* **INFORMATION SUPPLIED**
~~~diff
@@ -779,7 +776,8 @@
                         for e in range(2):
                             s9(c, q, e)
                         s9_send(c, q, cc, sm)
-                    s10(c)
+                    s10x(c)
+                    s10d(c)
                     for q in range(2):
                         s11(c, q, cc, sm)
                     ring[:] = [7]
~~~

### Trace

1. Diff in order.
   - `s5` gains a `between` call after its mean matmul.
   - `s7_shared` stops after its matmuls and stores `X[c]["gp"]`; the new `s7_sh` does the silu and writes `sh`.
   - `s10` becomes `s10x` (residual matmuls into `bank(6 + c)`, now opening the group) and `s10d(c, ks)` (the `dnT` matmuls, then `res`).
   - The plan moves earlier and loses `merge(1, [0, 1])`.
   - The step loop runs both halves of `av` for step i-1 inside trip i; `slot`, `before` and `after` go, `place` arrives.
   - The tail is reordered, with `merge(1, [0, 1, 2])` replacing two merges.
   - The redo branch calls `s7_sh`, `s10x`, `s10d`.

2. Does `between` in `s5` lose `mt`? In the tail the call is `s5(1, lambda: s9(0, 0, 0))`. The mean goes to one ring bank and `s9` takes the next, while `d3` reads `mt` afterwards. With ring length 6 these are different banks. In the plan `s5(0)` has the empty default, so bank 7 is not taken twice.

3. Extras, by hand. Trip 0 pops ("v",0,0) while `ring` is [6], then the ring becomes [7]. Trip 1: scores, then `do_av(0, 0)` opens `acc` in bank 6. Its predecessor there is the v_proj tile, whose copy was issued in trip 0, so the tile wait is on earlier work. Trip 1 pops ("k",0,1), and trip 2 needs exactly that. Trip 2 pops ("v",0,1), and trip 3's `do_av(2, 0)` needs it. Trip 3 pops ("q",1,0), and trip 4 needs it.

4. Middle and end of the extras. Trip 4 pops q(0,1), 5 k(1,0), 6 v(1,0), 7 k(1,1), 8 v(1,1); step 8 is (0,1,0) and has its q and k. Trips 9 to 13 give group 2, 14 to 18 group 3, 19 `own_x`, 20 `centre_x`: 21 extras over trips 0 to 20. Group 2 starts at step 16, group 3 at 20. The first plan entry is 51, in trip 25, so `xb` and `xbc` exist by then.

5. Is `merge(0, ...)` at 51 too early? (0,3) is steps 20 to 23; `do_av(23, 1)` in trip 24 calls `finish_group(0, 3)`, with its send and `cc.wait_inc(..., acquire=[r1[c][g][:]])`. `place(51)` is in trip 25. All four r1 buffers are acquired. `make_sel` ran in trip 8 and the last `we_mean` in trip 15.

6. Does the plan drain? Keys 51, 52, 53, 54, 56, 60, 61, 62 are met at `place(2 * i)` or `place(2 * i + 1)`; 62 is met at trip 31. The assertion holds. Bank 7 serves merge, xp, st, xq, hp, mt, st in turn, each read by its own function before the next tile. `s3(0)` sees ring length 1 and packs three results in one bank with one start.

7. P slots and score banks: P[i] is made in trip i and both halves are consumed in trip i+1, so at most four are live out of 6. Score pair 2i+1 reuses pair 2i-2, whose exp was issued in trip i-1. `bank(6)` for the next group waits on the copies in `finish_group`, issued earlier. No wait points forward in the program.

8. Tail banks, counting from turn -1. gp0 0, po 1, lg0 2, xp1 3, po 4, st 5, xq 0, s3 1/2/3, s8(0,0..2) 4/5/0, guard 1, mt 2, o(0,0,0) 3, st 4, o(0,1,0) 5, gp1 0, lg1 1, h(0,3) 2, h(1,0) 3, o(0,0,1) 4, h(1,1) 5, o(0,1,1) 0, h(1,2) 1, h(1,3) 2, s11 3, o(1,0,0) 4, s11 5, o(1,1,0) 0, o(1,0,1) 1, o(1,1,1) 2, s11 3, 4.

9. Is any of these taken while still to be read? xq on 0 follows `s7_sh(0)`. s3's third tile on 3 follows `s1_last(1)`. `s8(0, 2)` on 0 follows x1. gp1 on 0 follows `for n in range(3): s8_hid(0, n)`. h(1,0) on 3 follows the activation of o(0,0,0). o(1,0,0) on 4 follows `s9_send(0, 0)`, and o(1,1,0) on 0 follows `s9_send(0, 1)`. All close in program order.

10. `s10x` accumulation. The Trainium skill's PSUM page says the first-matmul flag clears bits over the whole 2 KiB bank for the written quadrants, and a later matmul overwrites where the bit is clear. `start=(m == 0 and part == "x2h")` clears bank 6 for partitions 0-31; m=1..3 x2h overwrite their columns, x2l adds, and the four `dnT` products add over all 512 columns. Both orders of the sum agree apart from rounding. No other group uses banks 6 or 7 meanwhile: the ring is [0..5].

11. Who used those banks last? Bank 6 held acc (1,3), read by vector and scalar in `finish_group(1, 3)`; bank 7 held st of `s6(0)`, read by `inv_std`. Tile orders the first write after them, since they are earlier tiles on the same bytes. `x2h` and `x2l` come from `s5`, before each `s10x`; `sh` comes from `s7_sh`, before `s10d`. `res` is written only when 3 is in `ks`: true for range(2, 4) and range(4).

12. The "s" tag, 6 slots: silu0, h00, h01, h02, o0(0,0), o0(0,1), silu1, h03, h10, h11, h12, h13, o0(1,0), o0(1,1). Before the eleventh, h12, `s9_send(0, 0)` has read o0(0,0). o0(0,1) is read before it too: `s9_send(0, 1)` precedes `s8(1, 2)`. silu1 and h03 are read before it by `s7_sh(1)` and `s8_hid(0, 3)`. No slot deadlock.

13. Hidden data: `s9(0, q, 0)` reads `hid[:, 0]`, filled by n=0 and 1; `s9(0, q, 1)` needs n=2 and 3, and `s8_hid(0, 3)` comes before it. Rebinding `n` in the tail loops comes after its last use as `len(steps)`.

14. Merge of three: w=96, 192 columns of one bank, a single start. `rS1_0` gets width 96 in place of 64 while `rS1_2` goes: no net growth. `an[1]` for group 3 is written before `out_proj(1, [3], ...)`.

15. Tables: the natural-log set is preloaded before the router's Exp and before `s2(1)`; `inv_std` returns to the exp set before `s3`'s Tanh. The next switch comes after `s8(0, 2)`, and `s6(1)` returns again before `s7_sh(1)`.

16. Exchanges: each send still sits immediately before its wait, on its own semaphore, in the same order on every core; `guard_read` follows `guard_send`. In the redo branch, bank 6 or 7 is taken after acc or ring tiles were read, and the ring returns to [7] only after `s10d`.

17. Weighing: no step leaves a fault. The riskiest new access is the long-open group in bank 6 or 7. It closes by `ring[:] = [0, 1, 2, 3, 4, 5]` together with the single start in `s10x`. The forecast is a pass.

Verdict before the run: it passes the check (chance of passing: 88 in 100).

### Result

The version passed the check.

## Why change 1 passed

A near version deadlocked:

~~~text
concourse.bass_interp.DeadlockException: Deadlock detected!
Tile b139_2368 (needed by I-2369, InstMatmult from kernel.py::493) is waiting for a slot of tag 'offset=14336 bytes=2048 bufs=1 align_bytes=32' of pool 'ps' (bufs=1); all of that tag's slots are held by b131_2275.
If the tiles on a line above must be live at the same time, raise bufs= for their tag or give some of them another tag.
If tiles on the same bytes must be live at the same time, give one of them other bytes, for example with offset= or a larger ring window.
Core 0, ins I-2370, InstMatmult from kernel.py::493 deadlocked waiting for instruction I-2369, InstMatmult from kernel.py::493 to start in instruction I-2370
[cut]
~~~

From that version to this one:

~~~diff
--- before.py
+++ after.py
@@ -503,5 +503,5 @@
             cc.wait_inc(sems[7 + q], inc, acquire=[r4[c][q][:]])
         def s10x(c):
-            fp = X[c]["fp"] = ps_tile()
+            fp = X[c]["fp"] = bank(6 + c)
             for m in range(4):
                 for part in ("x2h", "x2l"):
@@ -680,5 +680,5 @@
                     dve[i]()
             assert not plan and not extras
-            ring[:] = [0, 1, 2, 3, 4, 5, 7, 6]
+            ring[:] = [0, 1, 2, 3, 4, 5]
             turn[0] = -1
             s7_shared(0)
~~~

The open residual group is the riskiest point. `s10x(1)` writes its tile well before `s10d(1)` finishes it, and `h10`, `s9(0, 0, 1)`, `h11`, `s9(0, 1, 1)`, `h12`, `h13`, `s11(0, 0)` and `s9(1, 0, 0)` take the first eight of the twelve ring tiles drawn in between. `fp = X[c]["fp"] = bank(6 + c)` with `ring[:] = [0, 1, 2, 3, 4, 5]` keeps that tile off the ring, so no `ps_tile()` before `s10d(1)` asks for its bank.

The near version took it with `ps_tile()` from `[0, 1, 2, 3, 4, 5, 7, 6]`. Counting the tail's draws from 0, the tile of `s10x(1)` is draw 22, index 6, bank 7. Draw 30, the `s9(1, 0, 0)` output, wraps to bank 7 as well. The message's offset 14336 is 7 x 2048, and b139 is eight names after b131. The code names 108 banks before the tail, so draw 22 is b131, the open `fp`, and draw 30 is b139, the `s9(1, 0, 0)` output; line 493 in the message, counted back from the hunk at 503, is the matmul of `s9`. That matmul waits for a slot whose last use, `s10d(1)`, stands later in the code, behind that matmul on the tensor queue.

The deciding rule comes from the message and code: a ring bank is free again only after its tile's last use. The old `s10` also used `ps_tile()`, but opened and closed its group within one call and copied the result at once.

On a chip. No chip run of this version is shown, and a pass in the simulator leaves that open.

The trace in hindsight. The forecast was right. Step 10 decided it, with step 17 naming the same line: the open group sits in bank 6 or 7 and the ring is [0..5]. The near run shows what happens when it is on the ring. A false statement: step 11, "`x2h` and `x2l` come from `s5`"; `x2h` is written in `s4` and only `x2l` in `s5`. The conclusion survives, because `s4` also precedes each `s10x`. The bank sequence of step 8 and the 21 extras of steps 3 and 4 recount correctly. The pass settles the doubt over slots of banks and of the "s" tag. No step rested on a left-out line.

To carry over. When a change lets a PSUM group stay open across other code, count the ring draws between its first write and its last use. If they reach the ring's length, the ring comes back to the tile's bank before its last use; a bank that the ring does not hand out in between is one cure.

* **WHAT TO WORK ON**
Work out how many lines of the preceding data contain the word "taken". Reply with that number only.

* **EXERCISE OUTPUT**
3